BGP Hijacking Simulation
"Understanding the mechanics of Border Gateway Protocol exploitation through laboratory-controlled prefix advertisements."
BGP Hijacking Simulation
Border Gateway Protocol (BGP) is the routing protocol of the internet. It is based on trust, which makes it inherently vulnerable to "hijacking"—where an AS (Autonomous System) falsely advertises a prefix it doesn't own.
The Trust Problem
BGP was designed in an era where internet participants were few and trusted. An advertisement from a peer is generally accepted as true unless specific filters are in place.
Types of Hijacks
- Exact Prefix Match: Advertising the exact same prefix as the victim.
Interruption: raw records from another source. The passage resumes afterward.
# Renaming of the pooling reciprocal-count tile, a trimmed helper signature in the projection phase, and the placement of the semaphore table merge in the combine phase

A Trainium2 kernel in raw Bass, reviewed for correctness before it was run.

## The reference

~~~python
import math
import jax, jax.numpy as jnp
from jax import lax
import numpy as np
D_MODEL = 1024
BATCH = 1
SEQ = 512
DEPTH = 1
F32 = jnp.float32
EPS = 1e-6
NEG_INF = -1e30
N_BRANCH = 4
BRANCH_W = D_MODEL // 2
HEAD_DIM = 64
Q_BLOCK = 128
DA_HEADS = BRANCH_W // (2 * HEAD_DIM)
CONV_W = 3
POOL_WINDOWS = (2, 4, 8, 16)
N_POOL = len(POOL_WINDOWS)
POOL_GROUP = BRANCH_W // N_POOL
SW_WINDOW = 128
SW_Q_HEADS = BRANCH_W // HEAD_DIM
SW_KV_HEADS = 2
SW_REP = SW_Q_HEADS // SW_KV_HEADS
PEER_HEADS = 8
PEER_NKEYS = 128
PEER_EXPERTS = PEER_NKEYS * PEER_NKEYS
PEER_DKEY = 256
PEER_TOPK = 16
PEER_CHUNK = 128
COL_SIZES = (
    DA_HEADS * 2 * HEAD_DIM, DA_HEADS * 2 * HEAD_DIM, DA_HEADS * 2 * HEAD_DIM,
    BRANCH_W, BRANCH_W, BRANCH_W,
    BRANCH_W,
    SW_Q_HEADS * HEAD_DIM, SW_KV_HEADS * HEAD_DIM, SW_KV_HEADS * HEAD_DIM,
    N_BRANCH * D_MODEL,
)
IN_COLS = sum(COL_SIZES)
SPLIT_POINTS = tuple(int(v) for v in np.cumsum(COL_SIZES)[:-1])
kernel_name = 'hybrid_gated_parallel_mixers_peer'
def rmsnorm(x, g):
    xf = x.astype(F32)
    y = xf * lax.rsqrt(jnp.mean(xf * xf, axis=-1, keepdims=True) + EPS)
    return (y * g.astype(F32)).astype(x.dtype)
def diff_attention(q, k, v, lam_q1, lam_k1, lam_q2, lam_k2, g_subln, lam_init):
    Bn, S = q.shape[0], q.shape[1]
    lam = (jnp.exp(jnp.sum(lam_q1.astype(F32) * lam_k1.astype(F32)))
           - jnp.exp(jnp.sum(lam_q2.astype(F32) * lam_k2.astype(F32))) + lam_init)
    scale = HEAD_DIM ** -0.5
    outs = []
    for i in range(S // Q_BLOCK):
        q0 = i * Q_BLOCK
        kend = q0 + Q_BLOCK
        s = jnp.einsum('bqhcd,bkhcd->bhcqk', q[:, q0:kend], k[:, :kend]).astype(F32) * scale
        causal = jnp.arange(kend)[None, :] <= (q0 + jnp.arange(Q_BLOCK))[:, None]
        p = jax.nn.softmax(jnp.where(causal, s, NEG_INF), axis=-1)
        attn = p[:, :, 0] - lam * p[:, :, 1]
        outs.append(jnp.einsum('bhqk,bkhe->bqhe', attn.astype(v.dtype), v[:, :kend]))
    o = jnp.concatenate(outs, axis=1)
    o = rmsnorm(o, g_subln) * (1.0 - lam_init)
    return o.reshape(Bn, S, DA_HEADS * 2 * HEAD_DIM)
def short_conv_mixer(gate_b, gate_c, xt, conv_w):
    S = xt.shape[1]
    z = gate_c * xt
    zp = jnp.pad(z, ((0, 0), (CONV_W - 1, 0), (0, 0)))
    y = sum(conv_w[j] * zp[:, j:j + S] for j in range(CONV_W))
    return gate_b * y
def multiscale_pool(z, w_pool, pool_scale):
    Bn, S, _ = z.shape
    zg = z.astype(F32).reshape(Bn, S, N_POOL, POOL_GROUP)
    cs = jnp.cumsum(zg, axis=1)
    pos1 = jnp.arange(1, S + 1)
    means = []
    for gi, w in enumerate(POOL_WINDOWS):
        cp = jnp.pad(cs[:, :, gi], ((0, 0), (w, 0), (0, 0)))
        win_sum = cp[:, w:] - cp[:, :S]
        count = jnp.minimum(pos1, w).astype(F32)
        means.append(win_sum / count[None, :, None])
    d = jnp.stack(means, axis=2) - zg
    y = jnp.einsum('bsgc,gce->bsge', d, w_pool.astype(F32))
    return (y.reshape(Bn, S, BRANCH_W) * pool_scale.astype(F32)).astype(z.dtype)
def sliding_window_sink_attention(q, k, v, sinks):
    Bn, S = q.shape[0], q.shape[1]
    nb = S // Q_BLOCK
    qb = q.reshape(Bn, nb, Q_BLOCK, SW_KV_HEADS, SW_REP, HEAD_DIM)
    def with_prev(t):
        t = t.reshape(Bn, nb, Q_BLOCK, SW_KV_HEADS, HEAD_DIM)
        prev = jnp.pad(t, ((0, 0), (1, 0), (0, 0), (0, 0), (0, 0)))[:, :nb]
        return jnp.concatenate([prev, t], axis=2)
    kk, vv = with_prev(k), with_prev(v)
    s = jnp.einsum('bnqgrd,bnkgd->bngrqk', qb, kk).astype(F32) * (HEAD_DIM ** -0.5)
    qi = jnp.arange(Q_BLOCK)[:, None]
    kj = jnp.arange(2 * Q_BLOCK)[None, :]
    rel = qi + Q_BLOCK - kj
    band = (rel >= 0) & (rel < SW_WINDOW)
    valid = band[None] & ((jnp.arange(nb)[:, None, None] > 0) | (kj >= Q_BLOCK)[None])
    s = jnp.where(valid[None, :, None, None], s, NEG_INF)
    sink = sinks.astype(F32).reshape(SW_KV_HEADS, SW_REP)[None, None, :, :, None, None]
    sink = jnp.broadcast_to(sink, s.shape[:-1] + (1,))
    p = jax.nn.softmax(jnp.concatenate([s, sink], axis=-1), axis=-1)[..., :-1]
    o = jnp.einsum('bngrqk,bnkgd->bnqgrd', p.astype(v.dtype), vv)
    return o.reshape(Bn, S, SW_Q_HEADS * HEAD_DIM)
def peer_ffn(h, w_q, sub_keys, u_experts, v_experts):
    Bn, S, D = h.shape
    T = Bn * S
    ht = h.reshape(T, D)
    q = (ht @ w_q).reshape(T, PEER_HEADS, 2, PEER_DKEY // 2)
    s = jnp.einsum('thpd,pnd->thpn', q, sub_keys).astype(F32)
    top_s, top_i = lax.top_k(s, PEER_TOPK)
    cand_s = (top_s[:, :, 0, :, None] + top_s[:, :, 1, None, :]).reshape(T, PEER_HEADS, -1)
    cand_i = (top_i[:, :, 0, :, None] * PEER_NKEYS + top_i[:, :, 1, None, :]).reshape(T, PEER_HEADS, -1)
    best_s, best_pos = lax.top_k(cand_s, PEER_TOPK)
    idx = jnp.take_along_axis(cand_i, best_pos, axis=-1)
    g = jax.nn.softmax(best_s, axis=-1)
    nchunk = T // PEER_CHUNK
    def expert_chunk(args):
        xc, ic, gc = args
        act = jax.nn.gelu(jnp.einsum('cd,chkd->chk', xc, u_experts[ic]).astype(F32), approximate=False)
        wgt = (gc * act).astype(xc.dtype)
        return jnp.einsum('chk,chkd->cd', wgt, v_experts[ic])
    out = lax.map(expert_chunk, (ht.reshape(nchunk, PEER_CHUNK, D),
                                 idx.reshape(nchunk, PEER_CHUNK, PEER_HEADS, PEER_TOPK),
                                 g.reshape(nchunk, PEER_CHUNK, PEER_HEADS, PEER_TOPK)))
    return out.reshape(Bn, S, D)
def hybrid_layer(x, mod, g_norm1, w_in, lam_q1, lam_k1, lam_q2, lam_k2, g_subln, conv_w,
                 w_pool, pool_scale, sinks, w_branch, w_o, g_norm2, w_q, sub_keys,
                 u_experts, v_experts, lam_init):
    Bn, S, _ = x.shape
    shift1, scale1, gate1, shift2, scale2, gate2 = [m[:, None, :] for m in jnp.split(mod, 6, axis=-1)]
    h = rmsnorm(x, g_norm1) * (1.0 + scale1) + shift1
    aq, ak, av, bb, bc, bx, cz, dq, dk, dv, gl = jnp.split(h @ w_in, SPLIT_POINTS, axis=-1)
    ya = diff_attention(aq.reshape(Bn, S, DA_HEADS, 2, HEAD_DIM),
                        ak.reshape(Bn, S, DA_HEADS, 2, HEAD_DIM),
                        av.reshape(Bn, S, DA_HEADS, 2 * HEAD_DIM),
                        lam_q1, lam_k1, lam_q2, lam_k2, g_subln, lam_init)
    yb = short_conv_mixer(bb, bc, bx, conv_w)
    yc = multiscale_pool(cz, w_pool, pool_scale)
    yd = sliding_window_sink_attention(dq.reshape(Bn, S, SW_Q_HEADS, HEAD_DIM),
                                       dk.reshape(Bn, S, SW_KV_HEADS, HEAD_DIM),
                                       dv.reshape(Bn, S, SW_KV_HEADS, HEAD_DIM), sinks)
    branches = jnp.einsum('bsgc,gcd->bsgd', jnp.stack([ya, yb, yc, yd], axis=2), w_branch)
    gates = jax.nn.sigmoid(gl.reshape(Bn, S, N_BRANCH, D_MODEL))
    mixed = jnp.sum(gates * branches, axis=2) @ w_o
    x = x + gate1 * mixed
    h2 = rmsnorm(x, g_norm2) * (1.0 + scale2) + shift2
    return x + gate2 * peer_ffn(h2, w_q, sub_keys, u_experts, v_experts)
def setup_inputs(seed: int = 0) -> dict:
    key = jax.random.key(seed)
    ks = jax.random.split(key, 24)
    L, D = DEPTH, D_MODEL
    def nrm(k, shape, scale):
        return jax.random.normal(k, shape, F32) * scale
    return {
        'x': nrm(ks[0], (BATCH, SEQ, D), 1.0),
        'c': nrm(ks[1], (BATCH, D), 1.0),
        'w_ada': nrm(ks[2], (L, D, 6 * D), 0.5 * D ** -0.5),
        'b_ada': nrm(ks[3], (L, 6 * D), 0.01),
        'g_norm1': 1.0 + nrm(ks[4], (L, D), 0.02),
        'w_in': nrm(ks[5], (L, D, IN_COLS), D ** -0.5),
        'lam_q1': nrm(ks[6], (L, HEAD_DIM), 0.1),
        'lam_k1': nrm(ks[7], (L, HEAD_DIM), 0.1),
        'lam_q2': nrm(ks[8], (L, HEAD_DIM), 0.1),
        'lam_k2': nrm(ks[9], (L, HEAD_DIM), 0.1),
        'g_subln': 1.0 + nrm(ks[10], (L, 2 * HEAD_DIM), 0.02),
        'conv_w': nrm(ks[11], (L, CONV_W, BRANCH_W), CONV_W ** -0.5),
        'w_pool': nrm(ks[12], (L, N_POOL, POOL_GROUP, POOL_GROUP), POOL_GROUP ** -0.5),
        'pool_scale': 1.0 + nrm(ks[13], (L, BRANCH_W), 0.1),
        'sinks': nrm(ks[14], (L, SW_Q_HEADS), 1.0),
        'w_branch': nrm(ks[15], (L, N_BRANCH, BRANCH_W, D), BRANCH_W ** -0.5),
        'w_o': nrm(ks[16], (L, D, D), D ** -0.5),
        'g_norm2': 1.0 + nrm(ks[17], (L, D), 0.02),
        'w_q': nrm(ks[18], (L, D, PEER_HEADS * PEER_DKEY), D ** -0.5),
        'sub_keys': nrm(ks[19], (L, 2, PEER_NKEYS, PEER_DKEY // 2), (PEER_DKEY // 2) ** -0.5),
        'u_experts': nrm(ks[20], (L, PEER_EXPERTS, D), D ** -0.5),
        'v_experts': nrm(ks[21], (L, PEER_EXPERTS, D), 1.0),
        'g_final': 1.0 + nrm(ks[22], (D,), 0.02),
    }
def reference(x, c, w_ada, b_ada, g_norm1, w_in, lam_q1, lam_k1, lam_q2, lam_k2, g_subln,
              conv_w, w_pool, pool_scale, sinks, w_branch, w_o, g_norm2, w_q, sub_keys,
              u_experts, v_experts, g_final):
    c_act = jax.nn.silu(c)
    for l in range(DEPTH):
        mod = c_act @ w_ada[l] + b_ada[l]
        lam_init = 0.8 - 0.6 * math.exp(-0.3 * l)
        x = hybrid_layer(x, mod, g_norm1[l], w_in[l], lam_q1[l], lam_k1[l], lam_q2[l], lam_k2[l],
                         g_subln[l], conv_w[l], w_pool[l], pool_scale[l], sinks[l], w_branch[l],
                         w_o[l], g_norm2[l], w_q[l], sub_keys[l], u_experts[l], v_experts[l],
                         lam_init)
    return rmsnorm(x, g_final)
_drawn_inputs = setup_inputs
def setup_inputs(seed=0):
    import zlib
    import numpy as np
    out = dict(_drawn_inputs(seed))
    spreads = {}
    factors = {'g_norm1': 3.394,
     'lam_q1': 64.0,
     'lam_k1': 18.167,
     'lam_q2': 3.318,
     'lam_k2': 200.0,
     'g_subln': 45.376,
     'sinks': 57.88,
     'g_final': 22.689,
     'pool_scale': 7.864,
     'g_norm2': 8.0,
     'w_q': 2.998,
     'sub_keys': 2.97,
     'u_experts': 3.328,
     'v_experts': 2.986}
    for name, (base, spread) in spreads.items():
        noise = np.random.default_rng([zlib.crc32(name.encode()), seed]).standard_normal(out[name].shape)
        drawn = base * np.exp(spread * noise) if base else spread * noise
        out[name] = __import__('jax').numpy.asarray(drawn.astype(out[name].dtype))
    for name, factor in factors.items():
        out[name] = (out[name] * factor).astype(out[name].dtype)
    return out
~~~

- Sub-Prefix Match: Advertising a more specific prefix (e.g., /24 vs /16), which takes precedence in routing decisions.
Laboratory Simulation Setup
In a controlled environment (using GNS3 or FRRouting), we can simulate a hijack.
# FRRouting configuration for the attacker
router bgp 65001
bgp router-id 10.0.0.1
address-family ipv4 unicast
network 8.8.8.0/24 # Hijacking Google's DNS prefix
exit-address-family
Propagation and Impact
Once the malicious prefix is advertised, it propagates to adjacent ASes. If the attacker has "shorter" paths or more specific routes, traffic for the hijacked prefix will flow to them.
!WARNING BGP hijacking can be used for mass traffic interception, DoS, or even "black-holing" entire countries.
Modern Defenses
RPKI (Resource Public Key Infrastructure)
RPKI allows ASes to cryptographically sign their prefix advertisements. Peers can then verify the ROA (Route Origin Authorization).
BGPsec
An extension to BGP that provides path validation, ensuring that the entire path of the advertisement is authentic.
Monitoring for Hijacks
Operators should use tools like BGPStream or Cisco's BGP Monitoring Protocol (BMP) to detect anomalous route changes in real-time.